■ **Task directions**:
Please output exactly the part of the records below that opens with the line containing "the order is rewritten." and closes with the line containing "difference in meaning.", both lines included, and nothing else.

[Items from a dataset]

------

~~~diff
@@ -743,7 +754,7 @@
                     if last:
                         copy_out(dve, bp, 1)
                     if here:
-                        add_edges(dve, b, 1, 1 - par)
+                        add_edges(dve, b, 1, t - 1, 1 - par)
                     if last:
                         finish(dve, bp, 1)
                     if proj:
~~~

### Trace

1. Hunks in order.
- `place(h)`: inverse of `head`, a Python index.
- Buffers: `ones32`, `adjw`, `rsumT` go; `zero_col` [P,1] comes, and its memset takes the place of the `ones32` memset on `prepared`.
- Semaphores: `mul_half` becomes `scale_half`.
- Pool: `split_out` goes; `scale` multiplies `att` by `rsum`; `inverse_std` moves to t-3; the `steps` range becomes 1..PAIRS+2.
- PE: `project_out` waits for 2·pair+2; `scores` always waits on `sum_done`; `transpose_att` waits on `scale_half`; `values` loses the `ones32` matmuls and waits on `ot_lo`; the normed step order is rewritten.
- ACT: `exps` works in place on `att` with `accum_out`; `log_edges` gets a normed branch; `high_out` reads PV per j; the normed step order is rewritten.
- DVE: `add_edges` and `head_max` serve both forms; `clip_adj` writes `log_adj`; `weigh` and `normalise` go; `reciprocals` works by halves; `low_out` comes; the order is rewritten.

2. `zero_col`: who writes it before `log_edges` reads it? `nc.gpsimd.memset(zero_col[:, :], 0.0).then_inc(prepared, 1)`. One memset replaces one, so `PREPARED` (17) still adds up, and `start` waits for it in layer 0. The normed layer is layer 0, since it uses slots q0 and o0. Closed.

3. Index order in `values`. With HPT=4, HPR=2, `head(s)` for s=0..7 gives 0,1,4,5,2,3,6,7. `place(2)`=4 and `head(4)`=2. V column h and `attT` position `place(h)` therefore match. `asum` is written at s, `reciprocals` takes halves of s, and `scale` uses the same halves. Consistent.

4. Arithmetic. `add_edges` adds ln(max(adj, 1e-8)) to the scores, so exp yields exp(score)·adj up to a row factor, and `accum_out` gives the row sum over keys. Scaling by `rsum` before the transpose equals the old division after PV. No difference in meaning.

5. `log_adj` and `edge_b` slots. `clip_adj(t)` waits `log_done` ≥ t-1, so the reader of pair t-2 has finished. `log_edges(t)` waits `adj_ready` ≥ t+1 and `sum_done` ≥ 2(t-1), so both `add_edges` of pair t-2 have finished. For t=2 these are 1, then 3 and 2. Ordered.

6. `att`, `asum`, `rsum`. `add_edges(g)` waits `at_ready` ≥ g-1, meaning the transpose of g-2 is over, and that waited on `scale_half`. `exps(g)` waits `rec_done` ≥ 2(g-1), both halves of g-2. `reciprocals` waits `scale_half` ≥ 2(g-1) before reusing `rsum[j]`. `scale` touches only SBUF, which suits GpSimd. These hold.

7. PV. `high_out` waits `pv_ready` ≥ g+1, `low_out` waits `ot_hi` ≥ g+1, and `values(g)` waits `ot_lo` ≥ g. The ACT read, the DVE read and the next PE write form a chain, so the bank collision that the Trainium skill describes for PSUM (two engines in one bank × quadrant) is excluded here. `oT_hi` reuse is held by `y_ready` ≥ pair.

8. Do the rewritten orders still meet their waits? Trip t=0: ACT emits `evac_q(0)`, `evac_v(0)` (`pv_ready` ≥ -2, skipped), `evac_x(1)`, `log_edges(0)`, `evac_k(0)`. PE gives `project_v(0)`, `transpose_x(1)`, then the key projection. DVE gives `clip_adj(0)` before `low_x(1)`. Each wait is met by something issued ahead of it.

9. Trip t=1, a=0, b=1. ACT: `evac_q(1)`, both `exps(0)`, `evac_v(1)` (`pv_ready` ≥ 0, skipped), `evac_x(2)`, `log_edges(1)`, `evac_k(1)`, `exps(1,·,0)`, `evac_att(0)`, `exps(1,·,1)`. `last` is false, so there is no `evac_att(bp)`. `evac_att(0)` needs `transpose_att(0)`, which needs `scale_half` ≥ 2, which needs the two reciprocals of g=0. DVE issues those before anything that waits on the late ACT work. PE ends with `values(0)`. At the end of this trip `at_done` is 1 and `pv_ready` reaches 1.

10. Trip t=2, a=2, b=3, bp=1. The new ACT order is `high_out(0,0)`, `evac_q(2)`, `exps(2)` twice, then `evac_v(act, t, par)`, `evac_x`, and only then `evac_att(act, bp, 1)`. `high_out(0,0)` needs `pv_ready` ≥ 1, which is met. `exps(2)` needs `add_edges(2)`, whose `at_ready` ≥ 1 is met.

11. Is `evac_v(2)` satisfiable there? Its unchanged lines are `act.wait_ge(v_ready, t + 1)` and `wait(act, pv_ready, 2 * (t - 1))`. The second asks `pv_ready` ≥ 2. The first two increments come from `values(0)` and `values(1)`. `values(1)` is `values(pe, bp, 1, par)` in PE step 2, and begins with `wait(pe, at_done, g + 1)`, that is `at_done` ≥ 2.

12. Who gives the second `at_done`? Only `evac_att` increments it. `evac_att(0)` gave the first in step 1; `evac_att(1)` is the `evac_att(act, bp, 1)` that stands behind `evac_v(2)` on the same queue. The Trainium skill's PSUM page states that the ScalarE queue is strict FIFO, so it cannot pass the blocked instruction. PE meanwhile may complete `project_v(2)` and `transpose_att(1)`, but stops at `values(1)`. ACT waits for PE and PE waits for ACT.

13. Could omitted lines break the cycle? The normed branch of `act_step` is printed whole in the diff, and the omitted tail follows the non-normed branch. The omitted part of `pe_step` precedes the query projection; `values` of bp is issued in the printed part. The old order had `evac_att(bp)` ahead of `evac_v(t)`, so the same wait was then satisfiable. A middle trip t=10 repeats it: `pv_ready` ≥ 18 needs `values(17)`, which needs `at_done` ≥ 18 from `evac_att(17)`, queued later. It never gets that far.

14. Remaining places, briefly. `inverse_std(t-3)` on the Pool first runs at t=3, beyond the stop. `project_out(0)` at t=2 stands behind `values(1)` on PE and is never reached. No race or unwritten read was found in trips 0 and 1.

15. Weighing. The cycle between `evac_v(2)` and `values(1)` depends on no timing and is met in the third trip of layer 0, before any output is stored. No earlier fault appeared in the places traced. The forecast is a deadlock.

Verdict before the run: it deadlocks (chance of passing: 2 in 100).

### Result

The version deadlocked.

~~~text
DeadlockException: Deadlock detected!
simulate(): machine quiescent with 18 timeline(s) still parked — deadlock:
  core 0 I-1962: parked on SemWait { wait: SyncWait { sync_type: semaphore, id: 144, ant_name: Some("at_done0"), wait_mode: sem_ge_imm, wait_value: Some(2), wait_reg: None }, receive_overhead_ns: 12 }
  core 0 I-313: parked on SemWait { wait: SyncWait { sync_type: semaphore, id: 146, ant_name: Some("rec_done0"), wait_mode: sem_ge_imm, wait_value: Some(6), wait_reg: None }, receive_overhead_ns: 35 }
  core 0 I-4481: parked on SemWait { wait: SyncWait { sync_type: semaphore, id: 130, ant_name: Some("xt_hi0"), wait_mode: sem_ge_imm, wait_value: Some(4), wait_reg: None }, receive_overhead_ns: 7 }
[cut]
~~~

------

■ **Written solution**:
- DVE: `add_edges` and `head_max` serve both forms; `clip_adj` writes `log_adj`; `weigh` and `normalise` go; `reciprocals` works by halves; `low_out` comes; the order is rewritten.

2. `zero_col`: who writes it before `log_edges` reads it? `nc.gpsimd.memset(zero_col[:, :], 0.0).then_inc(prepared, 1)`. One memset replaces one, so `PREPARED` (17) still adds up, and `start` waits for it in layer 0. The normed layer is layer 0, since it uses slots q0 and o0. Closed.

3. Index order in `values`. With HPT=4, HPR=2, `head(s)` for s=0..7 gives 0,1,4,5,2,3,6,7. `place(2)`=4 and `head(4)`=2. V column h and `attT` position `place(h)` therefore match. `asum` is written at s, `reciprocals` takes halves of s, and `scale` uses the same halves. Consistent.

4. Arithmetic. `add_edges` adds ln(max(adj, 1e-8)) to the scores, so exp yields exp(score)·adj up to a row factor, and `accum_out` gives the row sum over keys. Scaling by `rsum` before the transpose equals the old division after PV. No difference in meaning.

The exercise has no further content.